Ansia necessaria, ansia patologia del necessario. Articolo redatto dallo psicolo Stefano Marchese

Oggi è chiaro che se non si soffre di ansia, qualcosa non va. Ed è diventato altrettanto normale assumere ansiolitici, spesso abbinati ad antidepressivi,  secondo i dati dei consumi di tutte le agenzie di controllo sul farmaco nazionali e internazionali. Ma cosa, succede alla salute? E soprattutto alla salute mentale? Per parafrasare il testo di uno dei più grandi pensatori del secolo passato, Gadamer, Dove si nasconde la salute?
Siamo così  perversamente attratti dalla malattia da riservarle la maggior parte della nostra attenzione, e dei nostri soldi. A livello regionale e nazionale la maggior parte del P.I.L. è spesso per la sanità pubblica, ormai in declino. Cosa significa questa attenzione, e questa spesa?
Cercherò di dare dagli indirizzi, non delle risposte come è consuetudine per chi come me è un clinico, della salute, della salute mentale e della comunità.

Torniamo alla norma, ormai non è più consentito, non stare in ansia. Desta sospetto vedere una persona serena, o almeno invidia. L’ ansia invece tranquillizza, una persona ansiosa ci fa vedere che il mal comune è mezzo gaudio…..

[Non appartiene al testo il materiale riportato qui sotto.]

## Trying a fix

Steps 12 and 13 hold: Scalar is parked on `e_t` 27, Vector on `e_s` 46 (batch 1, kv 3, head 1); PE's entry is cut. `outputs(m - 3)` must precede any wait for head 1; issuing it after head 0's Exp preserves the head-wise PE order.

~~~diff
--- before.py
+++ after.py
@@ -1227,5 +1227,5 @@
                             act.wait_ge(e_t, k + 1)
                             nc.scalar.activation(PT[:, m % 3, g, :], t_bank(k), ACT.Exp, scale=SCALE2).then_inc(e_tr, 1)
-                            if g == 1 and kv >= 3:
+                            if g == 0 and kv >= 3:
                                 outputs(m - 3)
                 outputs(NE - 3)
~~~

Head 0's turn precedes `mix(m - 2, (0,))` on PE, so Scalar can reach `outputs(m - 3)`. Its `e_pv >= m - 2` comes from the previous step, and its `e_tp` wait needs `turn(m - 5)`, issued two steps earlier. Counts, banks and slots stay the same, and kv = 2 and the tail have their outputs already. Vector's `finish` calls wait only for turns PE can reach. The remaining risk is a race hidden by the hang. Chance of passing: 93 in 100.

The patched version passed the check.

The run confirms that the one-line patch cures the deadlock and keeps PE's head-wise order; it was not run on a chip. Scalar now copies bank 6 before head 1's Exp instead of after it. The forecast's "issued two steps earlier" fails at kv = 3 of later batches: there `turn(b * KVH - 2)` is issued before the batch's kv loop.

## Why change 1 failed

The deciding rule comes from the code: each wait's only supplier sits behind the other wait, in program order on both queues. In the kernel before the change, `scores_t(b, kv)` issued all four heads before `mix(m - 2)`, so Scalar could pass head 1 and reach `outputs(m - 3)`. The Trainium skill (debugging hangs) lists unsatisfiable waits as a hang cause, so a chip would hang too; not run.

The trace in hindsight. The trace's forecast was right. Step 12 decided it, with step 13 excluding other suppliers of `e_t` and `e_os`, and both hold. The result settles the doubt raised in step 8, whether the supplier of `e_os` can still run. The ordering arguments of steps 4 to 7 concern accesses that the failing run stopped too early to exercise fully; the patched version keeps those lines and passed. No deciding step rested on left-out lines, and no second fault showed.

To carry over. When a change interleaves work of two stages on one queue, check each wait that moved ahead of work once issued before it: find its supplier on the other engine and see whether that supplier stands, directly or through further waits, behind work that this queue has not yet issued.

Di sicuro mi sto riferendo ad un certo tipo di ansia. L’ ansia connessa al fare, ad ottenere risultati in altri termini quella derivante dall’ essere impegnato. Questa ansia è necessaria perché è comunemente accettato  e ben voluto chi è impegnato, senza pensare a giustificazioni di carattere economico. Questo tipo di ansia gioca un ruolo fondamentale soprattutto a livello dell’ immaginario e del discorso che sempre facciamo tra noi e noi ma che non sempre avvertiamo. L’ immaginario di una persona media nel nostro paese e nel resto dell’ occidente pur variando in base alle culture specifiche, funziona allo stesso modo. Ognuno di noi vive delle epoche, nel suo percorso di vita, c’ è l’ epoca dello sviluppo, della crescita culturale, della definizione degli obbiettivi, della messa in pratica di questi obbiettivi, della valutazione, e infine c’ è l’ epoca della chiusura, che diviene sempre più un problema sotto il profilo etico, morale, sanitario e culturale in genere.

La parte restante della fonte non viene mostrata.